* **Instructions for the task**: Which lines of the records below contain the word "kind"? Copy each of them out.

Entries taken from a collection

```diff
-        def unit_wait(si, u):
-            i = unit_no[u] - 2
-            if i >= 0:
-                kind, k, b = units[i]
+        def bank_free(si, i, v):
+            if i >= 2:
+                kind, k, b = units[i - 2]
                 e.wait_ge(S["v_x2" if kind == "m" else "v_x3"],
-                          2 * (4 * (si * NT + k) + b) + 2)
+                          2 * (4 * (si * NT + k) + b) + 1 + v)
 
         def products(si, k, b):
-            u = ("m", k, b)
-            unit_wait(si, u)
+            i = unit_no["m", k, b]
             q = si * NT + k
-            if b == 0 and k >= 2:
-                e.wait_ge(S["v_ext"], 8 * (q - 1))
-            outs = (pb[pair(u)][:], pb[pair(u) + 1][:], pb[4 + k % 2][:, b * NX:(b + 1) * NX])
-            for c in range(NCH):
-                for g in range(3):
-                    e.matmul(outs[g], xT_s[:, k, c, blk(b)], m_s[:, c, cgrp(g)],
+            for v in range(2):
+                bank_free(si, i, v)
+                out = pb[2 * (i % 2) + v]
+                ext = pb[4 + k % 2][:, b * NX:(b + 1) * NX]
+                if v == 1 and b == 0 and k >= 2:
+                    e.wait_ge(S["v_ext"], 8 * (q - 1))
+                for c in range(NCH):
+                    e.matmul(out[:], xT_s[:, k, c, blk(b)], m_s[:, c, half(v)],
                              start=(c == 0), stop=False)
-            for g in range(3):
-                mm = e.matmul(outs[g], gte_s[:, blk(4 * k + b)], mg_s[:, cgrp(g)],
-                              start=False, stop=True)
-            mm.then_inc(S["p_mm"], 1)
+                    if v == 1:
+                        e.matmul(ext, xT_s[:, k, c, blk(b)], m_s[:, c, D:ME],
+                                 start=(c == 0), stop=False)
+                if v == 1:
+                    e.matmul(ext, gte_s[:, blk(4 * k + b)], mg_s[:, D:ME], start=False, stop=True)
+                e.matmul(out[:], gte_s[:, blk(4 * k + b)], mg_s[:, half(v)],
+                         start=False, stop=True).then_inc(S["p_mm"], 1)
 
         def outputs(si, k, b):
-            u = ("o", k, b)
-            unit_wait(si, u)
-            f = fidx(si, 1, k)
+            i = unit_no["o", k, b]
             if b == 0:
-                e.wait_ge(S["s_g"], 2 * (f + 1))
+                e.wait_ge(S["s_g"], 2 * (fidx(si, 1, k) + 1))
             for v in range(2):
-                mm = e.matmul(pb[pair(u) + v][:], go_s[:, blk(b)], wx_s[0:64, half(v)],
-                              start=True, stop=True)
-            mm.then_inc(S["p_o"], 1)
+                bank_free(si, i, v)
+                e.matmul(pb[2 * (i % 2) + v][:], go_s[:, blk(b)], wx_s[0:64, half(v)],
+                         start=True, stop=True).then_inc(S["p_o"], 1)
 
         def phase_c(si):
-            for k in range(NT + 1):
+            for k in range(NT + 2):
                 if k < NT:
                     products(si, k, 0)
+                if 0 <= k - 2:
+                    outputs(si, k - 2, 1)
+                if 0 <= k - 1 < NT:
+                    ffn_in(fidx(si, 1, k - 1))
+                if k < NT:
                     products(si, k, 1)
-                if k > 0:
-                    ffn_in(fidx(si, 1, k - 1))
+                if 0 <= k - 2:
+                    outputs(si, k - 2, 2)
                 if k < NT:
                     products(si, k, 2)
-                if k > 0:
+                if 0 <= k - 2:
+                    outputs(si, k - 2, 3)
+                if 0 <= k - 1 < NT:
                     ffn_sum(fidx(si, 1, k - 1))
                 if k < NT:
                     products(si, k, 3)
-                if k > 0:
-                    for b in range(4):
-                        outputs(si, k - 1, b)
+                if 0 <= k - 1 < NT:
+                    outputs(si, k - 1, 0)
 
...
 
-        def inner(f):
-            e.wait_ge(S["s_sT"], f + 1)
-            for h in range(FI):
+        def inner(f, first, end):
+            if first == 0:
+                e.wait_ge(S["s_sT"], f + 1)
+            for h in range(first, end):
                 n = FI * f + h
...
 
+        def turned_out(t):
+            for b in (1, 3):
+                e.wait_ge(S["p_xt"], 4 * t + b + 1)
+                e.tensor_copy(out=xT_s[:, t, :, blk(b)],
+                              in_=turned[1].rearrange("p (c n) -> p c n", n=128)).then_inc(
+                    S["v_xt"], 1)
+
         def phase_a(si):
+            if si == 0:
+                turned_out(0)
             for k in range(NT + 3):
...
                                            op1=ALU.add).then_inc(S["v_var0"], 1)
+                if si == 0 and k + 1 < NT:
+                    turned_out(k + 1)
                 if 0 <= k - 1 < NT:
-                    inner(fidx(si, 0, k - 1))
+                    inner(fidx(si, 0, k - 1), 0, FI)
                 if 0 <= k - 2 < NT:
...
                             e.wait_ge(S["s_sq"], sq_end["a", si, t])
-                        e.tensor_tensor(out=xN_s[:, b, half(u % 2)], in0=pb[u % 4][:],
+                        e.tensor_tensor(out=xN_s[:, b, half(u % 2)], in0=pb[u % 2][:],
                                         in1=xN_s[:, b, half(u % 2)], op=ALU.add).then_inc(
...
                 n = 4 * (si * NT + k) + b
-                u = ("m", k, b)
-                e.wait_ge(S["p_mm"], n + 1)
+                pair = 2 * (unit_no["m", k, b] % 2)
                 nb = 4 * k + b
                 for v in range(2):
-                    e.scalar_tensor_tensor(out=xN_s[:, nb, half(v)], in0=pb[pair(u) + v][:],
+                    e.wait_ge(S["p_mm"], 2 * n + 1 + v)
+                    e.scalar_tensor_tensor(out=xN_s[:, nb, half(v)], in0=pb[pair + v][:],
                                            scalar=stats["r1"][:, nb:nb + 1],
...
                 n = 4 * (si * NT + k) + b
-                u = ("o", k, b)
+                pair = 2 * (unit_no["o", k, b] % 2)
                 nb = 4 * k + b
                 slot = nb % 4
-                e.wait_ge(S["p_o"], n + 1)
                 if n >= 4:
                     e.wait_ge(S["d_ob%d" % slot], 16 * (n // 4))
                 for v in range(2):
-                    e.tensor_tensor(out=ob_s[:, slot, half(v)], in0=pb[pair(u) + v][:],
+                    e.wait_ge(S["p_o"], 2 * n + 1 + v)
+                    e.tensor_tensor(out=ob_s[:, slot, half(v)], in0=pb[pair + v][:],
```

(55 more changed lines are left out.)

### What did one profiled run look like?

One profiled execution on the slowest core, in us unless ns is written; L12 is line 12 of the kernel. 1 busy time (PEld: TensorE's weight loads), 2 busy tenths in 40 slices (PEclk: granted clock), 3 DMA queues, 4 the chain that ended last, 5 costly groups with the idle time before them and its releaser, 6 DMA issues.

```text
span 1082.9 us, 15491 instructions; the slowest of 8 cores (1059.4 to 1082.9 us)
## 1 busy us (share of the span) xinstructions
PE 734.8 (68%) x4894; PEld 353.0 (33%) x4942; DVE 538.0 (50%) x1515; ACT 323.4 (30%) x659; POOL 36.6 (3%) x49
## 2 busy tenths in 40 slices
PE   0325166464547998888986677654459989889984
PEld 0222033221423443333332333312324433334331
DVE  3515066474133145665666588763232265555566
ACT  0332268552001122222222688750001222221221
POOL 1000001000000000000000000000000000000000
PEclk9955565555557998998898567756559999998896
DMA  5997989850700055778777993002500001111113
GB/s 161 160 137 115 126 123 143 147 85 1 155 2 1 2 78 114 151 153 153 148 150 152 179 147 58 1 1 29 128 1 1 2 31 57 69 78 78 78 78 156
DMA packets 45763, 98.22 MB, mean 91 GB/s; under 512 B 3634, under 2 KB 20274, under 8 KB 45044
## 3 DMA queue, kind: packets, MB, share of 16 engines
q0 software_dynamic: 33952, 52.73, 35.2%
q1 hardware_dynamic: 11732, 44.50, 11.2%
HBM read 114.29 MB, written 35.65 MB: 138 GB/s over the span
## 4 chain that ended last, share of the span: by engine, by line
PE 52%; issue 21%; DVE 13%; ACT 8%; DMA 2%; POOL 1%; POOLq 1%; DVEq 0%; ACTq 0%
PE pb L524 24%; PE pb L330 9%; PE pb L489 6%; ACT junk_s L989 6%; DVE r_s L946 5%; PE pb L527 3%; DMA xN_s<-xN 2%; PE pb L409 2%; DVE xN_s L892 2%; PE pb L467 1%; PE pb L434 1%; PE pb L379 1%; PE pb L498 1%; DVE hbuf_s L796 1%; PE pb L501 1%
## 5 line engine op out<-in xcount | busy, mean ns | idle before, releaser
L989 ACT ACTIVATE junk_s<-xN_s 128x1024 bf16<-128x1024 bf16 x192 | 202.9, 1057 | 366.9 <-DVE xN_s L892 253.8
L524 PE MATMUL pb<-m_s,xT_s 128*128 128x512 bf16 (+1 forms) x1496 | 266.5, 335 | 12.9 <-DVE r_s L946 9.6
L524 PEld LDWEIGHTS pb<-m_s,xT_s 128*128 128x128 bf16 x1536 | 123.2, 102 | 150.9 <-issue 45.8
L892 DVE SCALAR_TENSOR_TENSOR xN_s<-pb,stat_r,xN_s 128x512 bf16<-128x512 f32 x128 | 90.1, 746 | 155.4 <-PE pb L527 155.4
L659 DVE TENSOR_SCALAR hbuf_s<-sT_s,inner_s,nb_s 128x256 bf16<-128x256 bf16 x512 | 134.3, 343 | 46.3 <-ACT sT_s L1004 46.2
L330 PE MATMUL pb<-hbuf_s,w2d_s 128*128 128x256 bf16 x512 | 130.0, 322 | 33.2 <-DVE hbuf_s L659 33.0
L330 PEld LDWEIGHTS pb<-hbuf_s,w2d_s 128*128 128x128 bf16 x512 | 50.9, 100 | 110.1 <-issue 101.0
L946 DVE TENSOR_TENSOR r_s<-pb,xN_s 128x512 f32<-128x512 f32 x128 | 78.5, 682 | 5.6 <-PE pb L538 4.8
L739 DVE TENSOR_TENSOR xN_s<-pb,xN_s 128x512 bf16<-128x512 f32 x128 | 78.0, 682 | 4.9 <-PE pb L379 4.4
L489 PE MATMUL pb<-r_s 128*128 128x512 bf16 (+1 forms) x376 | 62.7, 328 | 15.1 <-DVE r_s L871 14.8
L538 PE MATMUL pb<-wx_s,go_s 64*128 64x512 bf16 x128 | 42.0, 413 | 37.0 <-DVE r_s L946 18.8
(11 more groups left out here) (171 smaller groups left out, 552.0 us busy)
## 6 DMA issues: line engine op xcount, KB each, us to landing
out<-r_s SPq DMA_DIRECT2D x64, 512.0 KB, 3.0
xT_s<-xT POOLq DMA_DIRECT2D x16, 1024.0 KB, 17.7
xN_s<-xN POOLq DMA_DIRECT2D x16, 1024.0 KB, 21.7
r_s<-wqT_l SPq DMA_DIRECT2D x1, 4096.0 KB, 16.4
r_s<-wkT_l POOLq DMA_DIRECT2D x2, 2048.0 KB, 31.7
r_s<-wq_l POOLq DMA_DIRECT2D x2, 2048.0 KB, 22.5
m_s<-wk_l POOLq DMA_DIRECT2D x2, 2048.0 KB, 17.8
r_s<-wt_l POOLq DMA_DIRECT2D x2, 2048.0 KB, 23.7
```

* **Response**:
-                kind, k, b = units[i]
+                kind, k, b = units[i - 2]
                 e.wait_ge(S["v_x2" if kind == "m" else "v_x3"],
## 3 DMA queue, kind: packets, MB, share of 16 engines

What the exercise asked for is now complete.